Does New York Times believe
its own cable television ad?

          Posted: Wednesday, June 10, 2009

The New York Times advertises relentlessly on CNBC. Hopefully it pays off. It should mean something that a massive purveyor of advertising such as the Times or any print newspaper is so eager to advertise itself.

The present ad shows faces representing targeted demographics telling why they love getting the Times Friday through Sunday. All of these reasons for loving a famously in-depth publication are delivered in quick little soundbites.

If that merely seems like irony and not a problem, consider this example:

"The best journalists in the world work for the Times. And, there's no debating that."

The first sentence can mean only one of two things. It could mean the Times possesses the best overall collection of journalists of any news organization. Or it could mean that the top journalist in every conceivable category works for the Times.

Put simply in baseball terms: the Times is either calling itself the Philadelphia Phillies, or the National League All-Star team.

If the Times sees itself as the Phillies, or the best overall "team" of journalists, many would agree, but then the "best journalists in the world work for the Times" claim is dubious because it could mean the Times employs only a few, or even none, of the best journalists. The 2008 Phillies for example, according to, put only two players on the 2008 All-Star team, a second baseman and relief pitcher. There were acknowledged better starting pitchers, outfielders and infielders who did not play for the Phillies.

If the Times sees itself as the All-Star team, it would have to field the best journalist in every distinction. But according to the Pulitzer Prizes, widely acknowledged as the industry's top measure of greatness, the New York Times did not have the best journalist in every category. For example, editorial writing was won by Mark Mahoney of the Post-Star of Glens Falls, N.Y., and the two finalists represented the Washington Post and Chicago Tribune. In commentary, Eugene Robinson of the Washington Post edged out the Times' Paul Krugman.

Robinson won a Pulitzer. According to the commercial, he is not one of the "best journalists in the world" because he doesn't work for the Times.

The "best journalists" soundbite occurs near the end of the ad.

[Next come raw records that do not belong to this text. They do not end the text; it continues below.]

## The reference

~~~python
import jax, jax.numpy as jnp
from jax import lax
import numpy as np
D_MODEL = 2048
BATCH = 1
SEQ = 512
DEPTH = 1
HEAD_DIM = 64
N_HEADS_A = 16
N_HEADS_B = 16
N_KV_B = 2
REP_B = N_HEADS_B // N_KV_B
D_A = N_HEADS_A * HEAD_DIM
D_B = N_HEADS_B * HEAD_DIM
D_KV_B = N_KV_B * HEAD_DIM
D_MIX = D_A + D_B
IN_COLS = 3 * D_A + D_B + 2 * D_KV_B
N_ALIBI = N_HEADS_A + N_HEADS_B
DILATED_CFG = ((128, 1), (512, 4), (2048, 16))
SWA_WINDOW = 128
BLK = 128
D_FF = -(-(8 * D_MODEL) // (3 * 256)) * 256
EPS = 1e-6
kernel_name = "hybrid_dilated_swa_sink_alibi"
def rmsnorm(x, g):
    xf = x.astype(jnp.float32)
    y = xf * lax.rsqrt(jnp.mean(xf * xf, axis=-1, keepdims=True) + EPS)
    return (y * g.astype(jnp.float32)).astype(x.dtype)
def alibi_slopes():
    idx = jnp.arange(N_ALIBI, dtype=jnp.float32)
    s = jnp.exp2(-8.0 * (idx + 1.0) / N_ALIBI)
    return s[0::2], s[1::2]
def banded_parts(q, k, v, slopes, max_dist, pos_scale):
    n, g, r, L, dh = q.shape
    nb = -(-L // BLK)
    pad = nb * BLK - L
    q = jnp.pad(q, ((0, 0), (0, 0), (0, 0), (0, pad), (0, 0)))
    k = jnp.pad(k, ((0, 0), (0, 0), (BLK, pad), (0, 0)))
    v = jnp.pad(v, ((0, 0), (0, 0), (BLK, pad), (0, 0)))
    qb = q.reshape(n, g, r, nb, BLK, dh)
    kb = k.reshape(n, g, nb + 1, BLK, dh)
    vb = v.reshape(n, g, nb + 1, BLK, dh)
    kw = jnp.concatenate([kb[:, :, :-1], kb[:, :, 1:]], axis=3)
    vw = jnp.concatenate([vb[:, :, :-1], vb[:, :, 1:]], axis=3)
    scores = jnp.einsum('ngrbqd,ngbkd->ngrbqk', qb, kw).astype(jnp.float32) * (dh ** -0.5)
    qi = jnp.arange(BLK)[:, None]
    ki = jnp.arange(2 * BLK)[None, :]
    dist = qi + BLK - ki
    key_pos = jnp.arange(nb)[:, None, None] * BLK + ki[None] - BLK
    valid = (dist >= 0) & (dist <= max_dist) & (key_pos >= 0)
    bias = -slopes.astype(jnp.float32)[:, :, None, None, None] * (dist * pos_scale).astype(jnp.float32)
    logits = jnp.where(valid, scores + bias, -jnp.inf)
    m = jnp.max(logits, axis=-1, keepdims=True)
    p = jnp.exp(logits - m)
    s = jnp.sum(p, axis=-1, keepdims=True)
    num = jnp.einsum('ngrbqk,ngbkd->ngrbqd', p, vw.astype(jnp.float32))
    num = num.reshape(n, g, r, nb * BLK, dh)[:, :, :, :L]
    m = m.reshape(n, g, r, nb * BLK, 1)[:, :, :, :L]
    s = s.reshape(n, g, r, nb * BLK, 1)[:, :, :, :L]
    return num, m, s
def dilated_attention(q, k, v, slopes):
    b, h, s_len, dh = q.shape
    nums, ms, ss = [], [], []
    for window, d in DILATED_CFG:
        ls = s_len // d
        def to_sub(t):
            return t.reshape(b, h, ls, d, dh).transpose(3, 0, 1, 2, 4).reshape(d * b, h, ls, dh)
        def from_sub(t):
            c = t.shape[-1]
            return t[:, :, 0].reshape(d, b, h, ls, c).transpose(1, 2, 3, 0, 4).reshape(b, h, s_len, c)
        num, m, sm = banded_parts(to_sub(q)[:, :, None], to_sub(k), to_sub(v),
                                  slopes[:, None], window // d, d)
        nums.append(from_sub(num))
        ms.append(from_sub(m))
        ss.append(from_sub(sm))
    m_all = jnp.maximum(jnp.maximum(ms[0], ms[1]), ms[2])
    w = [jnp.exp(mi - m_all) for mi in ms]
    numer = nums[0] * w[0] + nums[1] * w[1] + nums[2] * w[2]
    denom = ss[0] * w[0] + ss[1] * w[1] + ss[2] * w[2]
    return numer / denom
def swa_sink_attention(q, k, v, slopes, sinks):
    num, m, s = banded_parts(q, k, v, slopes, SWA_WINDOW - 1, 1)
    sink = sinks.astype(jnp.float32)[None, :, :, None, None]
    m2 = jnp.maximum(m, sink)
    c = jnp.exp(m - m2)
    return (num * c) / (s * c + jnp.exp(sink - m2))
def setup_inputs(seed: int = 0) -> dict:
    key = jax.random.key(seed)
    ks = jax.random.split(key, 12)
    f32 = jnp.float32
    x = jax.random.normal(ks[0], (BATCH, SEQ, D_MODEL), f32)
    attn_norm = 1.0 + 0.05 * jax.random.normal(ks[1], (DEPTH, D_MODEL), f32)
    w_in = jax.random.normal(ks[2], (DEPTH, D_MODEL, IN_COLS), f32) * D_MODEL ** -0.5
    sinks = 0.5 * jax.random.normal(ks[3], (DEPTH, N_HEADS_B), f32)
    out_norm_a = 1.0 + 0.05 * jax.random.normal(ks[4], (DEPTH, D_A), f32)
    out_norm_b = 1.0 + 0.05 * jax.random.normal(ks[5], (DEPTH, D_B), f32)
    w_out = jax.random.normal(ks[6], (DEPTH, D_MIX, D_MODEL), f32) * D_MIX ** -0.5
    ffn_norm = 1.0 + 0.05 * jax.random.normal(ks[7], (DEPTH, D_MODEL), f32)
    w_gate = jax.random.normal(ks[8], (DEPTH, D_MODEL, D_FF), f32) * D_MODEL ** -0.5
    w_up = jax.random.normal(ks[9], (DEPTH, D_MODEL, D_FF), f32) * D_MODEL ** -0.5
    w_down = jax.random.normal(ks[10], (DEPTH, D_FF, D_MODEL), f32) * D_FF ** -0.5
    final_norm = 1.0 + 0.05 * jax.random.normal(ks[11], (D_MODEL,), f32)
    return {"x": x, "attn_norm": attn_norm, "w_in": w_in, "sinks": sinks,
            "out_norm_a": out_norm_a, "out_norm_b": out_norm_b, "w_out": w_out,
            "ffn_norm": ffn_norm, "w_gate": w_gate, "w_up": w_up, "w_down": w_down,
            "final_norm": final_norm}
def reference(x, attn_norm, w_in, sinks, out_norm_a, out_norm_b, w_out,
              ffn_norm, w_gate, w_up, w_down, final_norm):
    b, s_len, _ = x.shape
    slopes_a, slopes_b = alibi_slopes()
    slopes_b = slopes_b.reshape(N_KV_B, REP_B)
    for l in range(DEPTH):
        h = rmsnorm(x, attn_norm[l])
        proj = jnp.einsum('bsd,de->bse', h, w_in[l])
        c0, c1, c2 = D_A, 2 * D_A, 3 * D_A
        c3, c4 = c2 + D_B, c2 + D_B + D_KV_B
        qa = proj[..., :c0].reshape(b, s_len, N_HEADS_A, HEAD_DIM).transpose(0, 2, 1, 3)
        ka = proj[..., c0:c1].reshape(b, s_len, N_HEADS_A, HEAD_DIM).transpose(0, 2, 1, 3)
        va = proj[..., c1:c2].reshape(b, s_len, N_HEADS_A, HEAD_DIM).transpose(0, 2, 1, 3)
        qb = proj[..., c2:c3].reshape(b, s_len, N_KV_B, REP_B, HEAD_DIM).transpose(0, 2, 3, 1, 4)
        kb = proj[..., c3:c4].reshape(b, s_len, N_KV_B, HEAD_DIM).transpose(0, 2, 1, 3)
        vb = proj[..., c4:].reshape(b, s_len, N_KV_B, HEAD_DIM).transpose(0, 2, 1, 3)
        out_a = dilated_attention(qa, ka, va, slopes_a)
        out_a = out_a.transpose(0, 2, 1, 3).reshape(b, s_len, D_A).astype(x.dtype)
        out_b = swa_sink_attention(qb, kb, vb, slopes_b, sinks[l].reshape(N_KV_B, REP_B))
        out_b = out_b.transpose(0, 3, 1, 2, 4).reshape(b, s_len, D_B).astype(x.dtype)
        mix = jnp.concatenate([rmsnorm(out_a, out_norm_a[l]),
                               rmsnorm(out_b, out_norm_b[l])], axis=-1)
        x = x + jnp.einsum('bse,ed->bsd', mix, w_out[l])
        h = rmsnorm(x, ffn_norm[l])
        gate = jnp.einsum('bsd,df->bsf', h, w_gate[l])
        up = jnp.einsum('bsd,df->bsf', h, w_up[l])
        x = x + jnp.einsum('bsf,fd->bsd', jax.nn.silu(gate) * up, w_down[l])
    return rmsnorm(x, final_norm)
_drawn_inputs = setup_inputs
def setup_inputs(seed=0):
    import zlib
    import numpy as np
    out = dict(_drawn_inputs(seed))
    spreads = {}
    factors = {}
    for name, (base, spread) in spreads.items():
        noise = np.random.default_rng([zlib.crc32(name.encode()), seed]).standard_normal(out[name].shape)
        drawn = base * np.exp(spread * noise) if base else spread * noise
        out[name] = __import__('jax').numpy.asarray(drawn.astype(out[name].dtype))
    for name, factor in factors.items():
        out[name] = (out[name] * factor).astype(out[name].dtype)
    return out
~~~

Why is such an important statement not the first statement, and why is it tucked away almost as an afterthought?

Here is how the ad proceeds, excerpted in some passages:

"I think it was the Sunday Styles that brought us together."

"I think it was the Week in Review."

"Getting the Times delivered for me, well that's really the best part of the weekend."

"That's why I love the Weekender. It's a Friday-Saturday-Sunday subscription that puts you in the center of the conversation."

"The depth and breadth of reporting, the insight."

"Just $5.20 a week."

"Best deal around."

"I'm fluent in three sections actually: Business, Travel, the Book Review."

"Sunday Styles."

"Save 50%."

"I just went to Spain, and the Travel section helped me plan my trip."

"Save 50%."

"50% off home delivery? Fantastic."

"The best journalists in the world work for the Times. And, there's no debating that."

"So call now — get the conversation going."

"I'll trade you the magazine for the book review."

This ad sells leisure news and reviews. There is nothing wrong with that, except for the sad realization that perhaps the most famous newspaper of hard-hitting journalism is relying on "Sunday Styles" and steep discounts to acquire readers. That says much about the state of the industry.

The industry needs all the help it can get. Perhaps this advertisement works. But it seems to downplay great journalism and even characterizes it in the type of illogical sales puffery that Times reporters would normally snuff out from other entities.

Many of the world's greatest journalists do work for the Times. There's no debating that. None of them, obviously, wrote this ad copy.